> _WHAT TO WORK ON_
Find every line in the records that holds the string "named". Copy each one.

___

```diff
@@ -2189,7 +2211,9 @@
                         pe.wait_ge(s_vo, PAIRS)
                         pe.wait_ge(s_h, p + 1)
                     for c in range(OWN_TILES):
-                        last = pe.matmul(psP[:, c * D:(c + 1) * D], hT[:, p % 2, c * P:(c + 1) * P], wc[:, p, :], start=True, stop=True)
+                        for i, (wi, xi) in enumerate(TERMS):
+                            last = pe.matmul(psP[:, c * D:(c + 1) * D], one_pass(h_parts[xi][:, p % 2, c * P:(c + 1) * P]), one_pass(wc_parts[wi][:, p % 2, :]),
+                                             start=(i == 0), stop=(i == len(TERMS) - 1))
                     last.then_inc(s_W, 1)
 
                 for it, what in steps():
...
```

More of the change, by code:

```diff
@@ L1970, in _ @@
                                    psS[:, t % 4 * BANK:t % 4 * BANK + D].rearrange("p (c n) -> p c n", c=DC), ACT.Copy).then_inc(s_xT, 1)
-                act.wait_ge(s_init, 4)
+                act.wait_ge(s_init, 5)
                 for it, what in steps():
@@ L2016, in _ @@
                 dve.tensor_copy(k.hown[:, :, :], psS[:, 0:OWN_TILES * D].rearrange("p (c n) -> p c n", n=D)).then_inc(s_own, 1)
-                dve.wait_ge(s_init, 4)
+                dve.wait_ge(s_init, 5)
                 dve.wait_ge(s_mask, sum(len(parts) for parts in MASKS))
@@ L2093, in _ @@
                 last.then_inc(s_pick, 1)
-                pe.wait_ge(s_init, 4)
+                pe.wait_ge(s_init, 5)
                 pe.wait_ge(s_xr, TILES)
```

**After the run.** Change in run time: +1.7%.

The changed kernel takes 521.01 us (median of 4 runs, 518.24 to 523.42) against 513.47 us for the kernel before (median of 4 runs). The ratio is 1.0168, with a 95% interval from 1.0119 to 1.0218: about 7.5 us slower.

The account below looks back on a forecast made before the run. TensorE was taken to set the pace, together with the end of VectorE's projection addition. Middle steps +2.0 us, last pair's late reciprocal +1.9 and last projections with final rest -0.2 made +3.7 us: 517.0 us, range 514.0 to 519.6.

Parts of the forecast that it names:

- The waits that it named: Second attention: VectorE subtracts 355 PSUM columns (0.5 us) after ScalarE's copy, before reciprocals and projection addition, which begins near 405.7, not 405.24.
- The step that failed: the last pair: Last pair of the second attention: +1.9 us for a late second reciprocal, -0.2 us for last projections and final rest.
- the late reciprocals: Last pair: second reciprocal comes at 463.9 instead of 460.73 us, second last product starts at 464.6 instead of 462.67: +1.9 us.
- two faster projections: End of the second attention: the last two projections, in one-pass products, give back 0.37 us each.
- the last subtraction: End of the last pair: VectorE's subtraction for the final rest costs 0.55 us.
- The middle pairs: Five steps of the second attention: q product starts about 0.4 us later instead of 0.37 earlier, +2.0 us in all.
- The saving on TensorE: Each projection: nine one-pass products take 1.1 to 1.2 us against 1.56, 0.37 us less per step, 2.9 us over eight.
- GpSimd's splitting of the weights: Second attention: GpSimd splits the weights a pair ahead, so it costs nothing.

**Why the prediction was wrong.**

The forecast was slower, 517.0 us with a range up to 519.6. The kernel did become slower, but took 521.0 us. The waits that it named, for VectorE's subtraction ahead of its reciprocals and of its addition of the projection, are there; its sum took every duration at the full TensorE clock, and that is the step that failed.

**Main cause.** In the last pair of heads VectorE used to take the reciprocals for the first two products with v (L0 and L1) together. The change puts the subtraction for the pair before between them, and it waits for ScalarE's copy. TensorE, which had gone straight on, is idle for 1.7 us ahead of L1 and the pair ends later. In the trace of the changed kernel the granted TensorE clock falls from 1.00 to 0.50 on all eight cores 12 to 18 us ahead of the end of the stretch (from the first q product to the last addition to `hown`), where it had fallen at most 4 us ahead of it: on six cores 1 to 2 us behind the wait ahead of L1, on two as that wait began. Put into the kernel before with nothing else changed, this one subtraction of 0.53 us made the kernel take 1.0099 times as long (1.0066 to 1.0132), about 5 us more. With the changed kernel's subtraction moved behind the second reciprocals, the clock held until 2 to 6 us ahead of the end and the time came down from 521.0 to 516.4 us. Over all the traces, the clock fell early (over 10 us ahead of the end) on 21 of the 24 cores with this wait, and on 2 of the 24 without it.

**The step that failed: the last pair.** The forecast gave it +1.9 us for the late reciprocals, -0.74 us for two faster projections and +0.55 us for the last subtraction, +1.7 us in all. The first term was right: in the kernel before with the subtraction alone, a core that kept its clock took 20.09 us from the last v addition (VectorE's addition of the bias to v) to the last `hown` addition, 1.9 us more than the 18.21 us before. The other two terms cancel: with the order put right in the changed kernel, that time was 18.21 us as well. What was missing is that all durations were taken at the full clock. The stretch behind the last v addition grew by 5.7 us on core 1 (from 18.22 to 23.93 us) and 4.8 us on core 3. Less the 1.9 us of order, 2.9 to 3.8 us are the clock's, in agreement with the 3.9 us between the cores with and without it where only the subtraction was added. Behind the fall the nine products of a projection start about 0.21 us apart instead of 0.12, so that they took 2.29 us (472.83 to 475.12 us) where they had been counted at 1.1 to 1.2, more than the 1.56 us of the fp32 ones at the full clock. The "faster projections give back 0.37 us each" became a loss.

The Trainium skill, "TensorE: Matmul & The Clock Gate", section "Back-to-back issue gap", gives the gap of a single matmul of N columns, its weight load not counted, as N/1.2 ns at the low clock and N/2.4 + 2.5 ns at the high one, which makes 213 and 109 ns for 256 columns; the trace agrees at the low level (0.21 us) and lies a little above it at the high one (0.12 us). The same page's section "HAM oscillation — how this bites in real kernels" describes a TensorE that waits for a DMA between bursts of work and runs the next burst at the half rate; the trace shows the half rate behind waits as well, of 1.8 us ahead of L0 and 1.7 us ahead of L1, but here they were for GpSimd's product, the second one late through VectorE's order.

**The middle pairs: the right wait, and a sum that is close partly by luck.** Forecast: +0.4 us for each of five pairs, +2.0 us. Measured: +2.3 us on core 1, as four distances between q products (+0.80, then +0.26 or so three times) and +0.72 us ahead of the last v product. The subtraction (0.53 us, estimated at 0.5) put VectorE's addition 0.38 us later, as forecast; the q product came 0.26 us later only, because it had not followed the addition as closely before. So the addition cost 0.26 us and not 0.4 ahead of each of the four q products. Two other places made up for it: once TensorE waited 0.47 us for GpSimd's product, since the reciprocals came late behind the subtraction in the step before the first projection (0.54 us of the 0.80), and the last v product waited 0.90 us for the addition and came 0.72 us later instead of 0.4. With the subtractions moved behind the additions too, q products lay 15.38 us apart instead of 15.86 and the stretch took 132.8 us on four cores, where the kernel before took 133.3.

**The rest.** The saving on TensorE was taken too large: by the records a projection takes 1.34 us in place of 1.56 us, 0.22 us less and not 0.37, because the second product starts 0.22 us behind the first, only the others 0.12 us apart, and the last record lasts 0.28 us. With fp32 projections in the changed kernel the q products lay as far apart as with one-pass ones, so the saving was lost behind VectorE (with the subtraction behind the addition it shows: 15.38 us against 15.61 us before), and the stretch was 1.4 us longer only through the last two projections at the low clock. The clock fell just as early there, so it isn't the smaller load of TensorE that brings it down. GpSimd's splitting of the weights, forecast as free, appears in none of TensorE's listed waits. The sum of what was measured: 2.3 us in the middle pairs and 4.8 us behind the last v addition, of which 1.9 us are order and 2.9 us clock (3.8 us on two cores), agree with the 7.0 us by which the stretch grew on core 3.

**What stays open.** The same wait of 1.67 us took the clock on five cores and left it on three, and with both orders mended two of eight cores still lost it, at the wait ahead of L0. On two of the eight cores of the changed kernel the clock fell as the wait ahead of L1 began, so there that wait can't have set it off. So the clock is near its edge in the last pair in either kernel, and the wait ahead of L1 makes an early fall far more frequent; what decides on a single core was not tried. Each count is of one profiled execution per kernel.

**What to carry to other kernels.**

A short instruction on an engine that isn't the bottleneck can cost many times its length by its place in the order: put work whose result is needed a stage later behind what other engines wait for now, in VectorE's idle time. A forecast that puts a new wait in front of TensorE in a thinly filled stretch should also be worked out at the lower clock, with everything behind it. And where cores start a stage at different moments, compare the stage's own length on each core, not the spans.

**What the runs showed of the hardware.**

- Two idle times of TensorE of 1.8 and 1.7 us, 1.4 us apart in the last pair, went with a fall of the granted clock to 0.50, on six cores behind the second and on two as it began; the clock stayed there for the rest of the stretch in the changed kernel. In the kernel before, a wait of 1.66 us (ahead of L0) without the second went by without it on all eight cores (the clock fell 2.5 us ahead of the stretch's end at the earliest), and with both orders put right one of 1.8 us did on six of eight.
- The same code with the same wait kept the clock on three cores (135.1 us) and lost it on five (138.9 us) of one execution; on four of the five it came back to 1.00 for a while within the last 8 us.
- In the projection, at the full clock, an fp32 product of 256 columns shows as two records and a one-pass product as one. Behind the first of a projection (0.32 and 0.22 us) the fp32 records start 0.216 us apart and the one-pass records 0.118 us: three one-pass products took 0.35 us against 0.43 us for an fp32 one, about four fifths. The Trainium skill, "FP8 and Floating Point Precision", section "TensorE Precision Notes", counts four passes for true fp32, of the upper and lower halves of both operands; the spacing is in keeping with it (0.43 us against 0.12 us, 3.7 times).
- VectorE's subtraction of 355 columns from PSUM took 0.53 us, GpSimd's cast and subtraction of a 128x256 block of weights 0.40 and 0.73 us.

___

> _EXERCISE OUTPUT_
- The waits that it named: Second attention: VectorE subtracts 355 PSUM columns (0.5 us) after ScalarE's copy, before reciprocals and projection addition, which begins near 405.7, not 405.24.
The forecast was slower, 517.0 us with a range up to 519.6. The kernel did become slower, but took 521.0 us. The waits that it named, for VectorE's subtraction ahead of its reciprocals and of its addition of the projection, are there; its sum took every duration at the full TensorE clock, and that is the step that failed.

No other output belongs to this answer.